Innovations of many different shapes and sizes are shaping our future
To many people, “innovation” may seem like an over-used buzzword with no clear meaning, other than the vague promise of a new method, idea, or product. Innovations, however, are taking place each and every day in this region. The very real effect they are having on people’s lives, is happening in surprising ways that we, perhaps, are only just beginning to understand.
Sometimes, for it to bring about new ideas, one must apply 21st century innovations to existing – or even ancient – practices. In this week’s cover story (page 24) Palestinian scientist and biotech company founder Penelope Shihab recounts how she successfully managed to use antibodies from traditional Bedouin camel milk to invent a product that combats acne.

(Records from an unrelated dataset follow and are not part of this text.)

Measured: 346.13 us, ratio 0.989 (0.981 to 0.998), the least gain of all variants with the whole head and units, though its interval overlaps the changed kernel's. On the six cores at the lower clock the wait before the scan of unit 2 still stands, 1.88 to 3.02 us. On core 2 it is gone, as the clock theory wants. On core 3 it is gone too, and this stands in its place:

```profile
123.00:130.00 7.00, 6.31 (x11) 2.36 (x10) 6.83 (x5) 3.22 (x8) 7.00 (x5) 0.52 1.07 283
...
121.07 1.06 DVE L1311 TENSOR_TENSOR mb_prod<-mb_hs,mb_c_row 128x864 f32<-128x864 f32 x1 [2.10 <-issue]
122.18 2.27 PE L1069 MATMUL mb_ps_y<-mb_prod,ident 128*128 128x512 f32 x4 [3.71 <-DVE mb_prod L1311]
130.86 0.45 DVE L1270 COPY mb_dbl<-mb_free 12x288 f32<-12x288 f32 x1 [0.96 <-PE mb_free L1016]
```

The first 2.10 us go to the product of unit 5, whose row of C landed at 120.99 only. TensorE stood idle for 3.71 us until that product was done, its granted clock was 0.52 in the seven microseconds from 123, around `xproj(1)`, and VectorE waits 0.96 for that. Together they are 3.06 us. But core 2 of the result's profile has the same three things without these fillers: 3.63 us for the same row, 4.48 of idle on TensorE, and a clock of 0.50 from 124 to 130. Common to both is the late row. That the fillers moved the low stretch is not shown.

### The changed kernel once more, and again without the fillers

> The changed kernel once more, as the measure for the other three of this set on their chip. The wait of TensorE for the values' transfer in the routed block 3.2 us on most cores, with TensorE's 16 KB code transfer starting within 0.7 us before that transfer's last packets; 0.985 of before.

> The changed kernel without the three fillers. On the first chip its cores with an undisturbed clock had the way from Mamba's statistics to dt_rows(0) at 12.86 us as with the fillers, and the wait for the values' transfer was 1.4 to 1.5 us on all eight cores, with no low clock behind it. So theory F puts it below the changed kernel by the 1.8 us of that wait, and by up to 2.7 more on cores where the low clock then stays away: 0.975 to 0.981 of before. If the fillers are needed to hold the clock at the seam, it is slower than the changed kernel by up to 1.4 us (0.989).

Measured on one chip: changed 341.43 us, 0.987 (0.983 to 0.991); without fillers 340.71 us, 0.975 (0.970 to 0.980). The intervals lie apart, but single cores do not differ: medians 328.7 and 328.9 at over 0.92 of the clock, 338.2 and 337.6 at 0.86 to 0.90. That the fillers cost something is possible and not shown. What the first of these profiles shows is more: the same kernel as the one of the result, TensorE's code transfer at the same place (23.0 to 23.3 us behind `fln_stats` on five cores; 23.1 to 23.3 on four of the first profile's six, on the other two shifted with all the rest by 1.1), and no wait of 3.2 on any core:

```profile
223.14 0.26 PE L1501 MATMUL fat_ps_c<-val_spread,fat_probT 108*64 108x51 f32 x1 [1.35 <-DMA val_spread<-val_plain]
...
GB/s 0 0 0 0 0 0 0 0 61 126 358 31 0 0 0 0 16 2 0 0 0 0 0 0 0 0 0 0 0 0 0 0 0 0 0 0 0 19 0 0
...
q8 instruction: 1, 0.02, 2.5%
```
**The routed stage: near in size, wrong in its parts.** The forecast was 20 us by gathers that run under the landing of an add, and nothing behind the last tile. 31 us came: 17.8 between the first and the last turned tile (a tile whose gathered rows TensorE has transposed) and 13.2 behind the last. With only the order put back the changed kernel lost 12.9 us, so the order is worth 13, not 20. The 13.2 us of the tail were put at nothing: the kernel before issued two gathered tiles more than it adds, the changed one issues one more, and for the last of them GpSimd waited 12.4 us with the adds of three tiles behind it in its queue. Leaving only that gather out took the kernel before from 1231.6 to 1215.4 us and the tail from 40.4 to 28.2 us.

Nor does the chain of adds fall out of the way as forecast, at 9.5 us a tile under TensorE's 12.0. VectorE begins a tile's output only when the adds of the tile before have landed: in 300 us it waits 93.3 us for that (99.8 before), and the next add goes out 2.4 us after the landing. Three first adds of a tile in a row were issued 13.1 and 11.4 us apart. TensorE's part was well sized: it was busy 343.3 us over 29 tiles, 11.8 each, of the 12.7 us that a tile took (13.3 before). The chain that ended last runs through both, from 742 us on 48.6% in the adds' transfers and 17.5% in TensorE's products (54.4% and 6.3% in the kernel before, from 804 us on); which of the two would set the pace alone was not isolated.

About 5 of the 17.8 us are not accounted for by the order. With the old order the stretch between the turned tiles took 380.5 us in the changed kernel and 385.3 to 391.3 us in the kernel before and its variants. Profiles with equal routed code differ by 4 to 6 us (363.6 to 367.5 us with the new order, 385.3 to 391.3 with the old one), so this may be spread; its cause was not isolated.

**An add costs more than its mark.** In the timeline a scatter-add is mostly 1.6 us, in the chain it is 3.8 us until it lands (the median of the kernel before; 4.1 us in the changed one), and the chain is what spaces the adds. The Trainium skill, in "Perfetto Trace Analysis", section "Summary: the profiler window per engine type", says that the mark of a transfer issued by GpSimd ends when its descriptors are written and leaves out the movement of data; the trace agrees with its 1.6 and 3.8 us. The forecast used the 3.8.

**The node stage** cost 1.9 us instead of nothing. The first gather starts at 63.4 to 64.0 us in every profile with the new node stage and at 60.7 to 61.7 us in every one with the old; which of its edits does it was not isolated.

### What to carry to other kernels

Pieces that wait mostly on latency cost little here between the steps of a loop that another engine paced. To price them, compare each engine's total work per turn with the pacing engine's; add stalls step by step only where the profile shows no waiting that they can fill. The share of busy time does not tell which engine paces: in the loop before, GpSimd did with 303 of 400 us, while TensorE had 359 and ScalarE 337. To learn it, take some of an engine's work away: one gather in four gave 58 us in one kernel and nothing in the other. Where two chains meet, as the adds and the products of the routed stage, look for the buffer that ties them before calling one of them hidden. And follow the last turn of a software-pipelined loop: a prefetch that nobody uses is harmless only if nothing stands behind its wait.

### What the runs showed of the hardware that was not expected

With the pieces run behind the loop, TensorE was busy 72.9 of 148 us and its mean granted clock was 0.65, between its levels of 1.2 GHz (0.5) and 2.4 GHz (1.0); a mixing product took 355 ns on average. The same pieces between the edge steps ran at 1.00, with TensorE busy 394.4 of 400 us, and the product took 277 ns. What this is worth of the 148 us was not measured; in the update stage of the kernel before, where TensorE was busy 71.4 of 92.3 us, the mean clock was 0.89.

It wasn’t always easy. In Shihab’s own words, “It was a very challenging experience” spending two years struggling to convince investors and scientists to support her and her research. “It’s time to offer more opportunities to think outside the box,” she says.
When properly supported, however, innovation has an enormous potential to change lives.
Artificial intelligence (AI) is a prime example. While the technology may once have seemed like something from a futuristic sci-fi film, support for it – particularly from the UAE’s government – is rapidly changing the world. As Microsoft Gulf’s Alessio Bagnaresi writes in one of this week’s comment pieces, “The contribution of AI to economic growth is not abstract.”
AI is already changing sectors ranging from healthcare to manufacturing. In this way, innovation is very tangibly helping the UAE develop the non-oil sectors that are vital for its future.
For the average man on the street, the everyday effect of AI on daily life is yet to reveal itself. But innovation is also on the cusp of radically changing the way we travel, as Restrata’s vice president for professional services and airports, Ian Todd, says in his piece.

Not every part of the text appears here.